If using a flat-bed scanner ensure that the document sits flat on the scanner. If you do not have it flat, dark smudges will appear on the scan.
When scanning books,
use the side of the scanner that has the least gap between the scannable area and the edge of the scanner. This will minimise problems with scanning to the inner margin and keeping the book flat.
Problem solving
Here are a list of possible problems that may occur when using Sleuth, an explanation of the problem and possible solutions:
I'm getting output but it is all punctuation characters or apparently random characters
- The scan is either too light, too dark or contains a font that Sleuth has not been trained on. Re-scan the image to lighten or darken it.

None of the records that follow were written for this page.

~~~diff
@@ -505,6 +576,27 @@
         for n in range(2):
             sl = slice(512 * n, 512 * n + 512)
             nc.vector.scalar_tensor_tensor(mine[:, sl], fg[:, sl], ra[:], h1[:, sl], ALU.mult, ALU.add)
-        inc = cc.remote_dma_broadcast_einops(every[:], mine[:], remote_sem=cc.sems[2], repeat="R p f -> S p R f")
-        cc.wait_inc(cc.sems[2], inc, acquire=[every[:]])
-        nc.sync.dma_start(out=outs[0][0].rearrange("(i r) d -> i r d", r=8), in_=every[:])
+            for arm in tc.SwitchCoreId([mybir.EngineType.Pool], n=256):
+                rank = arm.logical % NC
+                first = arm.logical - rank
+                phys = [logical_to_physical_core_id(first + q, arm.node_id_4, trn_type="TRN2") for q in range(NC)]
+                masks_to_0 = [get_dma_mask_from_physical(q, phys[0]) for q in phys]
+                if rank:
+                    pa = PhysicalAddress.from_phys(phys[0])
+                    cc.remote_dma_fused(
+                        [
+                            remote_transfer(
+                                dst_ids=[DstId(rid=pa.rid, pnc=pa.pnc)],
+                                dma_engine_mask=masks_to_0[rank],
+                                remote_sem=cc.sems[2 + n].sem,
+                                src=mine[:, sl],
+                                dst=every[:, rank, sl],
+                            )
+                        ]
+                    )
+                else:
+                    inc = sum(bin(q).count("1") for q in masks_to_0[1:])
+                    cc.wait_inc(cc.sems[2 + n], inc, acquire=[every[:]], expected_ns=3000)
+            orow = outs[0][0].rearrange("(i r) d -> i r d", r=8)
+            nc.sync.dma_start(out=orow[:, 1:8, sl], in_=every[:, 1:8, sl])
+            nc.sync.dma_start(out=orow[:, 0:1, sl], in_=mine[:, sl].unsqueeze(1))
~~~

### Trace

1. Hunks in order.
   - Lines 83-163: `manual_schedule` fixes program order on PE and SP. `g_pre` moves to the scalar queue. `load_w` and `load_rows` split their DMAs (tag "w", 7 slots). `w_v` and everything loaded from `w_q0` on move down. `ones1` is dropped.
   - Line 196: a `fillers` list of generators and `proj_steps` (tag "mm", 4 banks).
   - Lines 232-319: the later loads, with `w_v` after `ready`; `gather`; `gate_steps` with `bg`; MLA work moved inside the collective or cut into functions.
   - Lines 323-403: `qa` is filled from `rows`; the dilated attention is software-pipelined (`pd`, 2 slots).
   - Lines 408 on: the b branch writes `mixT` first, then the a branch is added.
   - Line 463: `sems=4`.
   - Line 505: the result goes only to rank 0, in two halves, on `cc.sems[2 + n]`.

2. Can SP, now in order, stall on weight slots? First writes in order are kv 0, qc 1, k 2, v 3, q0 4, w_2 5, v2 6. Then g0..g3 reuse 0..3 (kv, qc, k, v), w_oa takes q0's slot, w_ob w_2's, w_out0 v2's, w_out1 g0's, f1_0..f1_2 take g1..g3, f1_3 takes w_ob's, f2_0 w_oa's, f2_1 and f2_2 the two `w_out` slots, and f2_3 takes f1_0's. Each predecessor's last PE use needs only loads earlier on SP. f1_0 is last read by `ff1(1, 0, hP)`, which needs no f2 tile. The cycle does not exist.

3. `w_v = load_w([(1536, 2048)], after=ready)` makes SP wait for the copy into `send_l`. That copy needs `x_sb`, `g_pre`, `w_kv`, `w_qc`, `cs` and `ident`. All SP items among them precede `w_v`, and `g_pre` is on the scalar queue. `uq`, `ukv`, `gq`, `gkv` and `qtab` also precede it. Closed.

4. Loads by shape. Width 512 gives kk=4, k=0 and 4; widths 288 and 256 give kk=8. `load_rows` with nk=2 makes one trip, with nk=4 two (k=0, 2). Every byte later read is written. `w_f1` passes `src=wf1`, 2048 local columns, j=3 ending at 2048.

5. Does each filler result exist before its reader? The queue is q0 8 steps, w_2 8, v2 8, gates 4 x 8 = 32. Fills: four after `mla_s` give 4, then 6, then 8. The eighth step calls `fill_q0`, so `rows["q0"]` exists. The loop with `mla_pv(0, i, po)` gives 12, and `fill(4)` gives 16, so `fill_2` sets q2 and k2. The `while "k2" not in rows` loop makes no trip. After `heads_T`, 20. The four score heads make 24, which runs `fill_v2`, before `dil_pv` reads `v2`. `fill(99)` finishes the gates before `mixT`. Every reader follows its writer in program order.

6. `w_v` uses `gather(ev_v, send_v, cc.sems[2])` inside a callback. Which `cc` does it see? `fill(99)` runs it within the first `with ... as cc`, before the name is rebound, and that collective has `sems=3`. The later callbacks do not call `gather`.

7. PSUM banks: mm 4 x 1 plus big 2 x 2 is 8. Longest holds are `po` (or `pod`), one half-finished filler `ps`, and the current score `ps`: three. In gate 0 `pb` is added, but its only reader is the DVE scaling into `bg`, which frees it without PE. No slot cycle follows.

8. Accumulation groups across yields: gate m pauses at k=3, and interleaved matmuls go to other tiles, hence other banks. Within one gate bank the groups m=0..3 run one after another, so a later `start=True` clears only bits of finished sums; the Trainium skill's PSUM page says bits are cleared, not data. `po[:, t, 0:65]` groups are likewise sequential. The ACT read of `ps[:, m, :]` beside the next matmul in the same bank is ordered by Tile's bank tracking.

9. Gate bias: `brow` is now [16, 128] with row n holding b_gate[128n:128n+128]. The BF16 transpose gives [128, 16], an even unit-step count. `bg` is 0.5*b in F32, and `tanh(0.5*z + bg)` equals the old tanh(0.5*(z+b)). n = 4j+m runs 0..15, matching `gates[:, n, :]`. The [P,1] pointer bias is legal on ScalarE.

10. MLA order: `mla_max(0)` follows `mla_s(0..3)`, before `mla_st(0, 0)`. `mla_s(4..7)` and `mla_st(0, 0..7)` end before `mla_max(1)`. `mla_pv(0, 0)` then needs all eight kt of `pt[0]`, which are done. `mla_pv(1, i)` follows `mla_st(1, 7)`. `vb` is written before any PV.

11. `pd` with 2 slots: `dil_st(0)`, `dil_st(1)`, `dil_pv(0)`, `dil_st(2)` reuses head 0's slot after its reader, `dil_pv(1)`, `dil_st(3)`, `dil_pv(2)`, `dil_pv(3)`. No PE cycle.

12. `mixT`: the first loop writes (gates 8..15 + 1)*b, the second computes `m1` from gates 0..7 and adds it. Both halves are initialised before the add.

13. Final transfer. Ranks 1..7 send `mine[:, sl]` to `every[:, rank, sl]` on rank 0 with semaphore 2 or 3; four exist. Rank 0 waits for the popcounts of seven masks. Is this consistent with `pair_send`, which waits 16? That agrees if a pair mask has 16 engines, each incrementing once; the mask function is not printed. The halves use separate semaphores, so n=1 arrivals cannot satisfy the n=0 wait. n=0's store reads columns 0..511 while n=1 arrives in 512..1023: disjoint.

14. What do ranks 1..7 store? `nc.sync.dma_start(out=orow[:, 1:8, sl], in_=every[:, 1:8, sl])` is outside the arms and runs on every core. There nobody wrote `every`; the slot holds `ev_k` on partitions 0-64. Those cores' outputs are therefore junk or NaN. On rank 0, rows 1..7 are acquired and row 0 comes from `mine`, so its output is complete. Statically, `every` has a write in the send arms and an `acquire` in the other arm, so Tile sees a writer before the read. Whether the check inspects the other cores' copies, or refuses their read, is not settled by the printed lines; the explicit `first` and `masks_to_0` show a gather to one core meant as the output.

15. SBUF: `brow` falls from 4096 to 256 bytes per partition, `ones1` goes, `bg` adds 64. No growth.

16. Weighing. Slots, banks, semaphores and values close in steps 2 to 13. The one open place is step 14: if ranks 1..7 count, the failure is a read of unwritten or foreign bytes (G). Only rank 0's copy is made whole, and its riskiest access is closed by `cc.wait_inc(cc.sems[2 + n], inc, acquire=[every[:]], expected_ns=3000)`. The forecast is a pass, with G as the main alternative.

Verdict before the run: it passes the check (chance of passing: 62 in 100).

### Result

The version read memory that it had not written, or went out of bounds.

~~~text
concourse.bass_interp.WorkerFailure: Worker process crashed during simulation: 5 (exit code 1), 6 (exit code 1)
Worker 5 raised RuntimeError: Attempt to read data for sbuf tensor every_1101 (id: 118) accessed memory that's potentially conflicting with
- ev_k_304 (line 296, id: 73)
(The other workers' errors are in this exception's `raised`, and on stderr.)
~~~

If there is a font that is not recognised by Sleuth in the image it will never accurately convert it.
The output is good but the occasional word comes out badly
- It is likely that there is some defect in the scan where the conversion accuracy breaks down or the word is in a font unknown to Sleuth.
The output is good, but gradually gets worse
- Check that the contrast of the image is consistent. Uniform contrast over the image is important in order to get good results. Inconsistent contrast is likely to occur if the document has not been printed well or is a photocopy. Try re-scanning the document in portions adjusting the contrast of the scanner to compensate for the change in document contrast.
The output is good, but the order of the text is wrong
- The page layout is probably complex or it contains text separated by large amounts of white space. If the complex page output is very poor try OCRing again, but use zones this time. If the page contains lots of white space in a single column of text place a zone around the text and make the zone a single column zone.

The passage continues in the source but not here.